Ogni azienda vuole essere leader in qualche ambito, perché la vita del follower non paga, e pagherà sempre meno in un futuro in cui le aziende italiane possono competere sempre meno sulla competitività di costo.

Quindi innovare è vitale, ma chi innova investe e rischia senza certezze sul ritorno dell’investimento.

Per mitigare questi rischi, per fortuna, negli anni sono state sviluppate molte metodologie che oggi vengono applicate “in purezza” o in versione ibrida, che è sempre la cosa migliore per incontrare i tratti caratterizzanti ogni cultura aziendale.

Il Processo di Sviluppo Nuovo Prodotto (NPD)

Nell’industria tradizionale, l’espressione “sviluppo nuovo prodotto” (NPD, New Product Development in inglese) definisce tutte le attività connesse con l’ideazione, la progettazione, la realizzazione e la commercializzazione del prodotto stesso. Il termine “sviluppo” è quindi inteso come l’insieme delle attività che hanno il potenziale di generare l’accrescimento della competitività di un’impresa e delle capacità di una qualsiasi organizzazione.

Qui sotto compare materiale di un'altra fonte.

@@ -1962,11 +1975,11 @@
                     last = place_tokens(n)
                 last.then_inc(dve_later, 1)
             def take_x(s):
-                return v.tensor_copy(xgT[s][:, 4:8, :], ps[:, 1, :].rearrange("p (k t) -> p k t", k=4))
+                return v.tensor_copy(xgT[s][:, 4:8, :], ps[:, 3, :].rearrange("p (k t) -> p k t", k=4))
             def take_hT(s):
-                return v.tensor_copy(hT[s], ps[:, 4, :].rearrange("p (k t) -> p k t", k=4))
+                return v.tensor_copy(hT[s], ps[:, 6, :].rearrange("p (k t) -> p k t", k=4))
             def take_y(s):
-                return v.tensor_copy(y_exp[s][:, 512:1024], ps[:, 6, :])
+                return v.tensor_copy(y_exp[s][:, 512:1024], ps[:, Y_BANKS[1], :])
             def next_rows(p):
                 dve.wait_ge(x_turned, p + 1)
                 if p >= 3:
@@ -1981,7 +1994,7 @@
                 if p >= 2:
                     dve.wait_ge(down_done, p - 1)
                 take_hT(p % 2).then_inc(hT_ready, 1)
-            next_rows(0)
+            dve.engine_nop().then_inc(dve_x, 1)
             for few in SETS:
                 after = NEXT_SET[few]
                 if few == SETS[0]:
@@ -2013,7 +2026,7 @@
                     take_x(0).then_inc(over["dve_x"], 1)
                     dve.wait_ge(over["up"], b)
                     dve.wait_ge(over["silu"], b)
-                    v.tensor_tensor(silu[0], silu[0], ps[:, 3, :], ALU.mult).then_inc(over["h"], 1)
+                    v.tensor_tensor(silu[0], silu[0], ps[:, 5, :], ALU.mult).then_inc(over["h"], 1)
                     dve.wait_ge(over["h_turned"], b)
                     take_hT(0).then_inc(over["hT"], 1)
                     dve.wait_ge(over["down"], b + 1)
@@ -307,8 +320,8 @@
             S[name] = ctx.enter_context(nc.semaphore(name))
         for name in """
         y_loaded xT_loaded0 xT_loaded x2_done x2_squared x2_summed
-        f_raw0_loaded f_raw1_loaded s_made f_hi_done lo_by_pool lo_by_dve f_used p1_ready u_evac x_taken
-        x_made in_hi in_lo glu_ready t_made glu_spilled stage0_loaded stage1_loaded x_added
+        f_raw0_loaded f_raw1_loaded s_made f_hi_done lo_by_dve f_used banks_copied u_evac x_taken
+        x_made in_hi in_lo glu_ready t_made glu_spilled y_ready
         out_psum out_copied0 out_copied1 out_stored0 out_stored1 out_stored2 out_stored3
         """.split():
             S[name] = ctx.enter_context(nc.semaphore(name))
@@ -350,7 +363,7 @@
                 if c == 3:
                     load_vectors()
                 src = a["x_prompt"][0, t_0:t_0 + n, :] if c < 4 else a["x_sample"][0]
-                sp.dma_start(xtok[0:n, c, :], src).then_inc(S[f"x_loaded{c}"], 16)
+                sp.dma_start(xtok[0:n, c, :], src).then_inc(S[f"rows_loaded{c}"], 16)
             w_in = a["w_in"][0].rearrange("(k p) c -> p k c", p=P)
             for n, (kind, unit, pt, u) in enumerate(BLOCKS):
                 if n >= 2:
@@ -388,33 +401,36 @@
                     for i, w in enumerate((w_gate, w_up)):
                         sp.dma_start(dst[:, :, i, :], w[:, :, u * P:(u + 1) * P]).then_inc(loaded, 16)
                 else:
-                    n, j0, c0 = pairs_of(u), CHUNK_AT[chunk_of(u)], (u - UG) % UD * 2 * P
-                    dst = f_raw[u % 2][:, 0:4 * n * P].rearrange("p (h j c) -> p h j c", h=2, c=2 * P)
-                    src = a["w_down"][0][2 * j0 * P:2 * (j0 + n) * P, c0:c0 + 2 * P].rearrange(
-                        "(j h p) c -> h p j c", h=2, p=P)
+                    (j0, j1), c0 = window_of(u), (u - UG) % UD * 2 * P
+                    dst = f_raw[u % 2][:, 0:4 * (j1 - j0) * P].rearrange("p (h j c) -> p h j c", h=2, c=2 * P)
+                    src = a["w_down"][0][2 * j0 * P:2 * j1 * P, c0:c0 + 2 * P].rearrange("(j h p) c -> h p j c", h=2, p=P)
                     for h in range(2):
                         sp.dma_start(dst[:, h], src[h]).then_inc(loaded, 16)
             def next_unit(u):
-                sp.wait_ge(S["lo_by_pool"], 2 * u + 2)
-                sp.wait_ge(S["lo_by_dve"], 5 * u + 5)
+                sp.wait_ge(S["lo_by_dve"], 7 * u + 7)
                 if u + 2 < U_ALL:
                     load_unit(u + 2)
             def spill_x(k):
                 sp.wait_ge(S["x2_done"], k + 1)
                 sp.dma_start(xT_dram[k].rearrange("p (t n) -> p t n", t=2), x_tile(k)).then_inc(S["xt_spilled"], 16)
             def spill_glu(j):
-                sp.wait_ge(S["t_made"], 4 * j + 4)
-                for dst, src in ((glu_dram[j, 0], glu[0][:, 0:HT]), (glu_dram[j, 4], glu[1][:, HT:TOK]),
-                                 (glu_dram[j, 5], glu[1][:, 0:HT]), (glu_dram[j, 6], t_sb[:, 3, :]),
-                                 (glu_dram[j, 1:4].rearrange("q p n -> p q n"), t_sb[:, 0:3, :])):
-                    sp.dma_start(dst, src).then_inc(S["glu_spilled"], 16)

Il procedimento di sviluppo, applicato alla realizzazione di un nuovo prodotto, è scomponibile in una serie di attività (processi e sotto processi), fra loro collegati ed interagenti, che vanno dalle fasi di analisi e validazione pre-progetto (il perché) a quella di progettazione concettuale, (il cosa), e a quelle successive di ingegnerizzazione e industrializzazione, (il come), tutte quante necessarie per realizzare e lanciare sul mercato un nuovo prodotto.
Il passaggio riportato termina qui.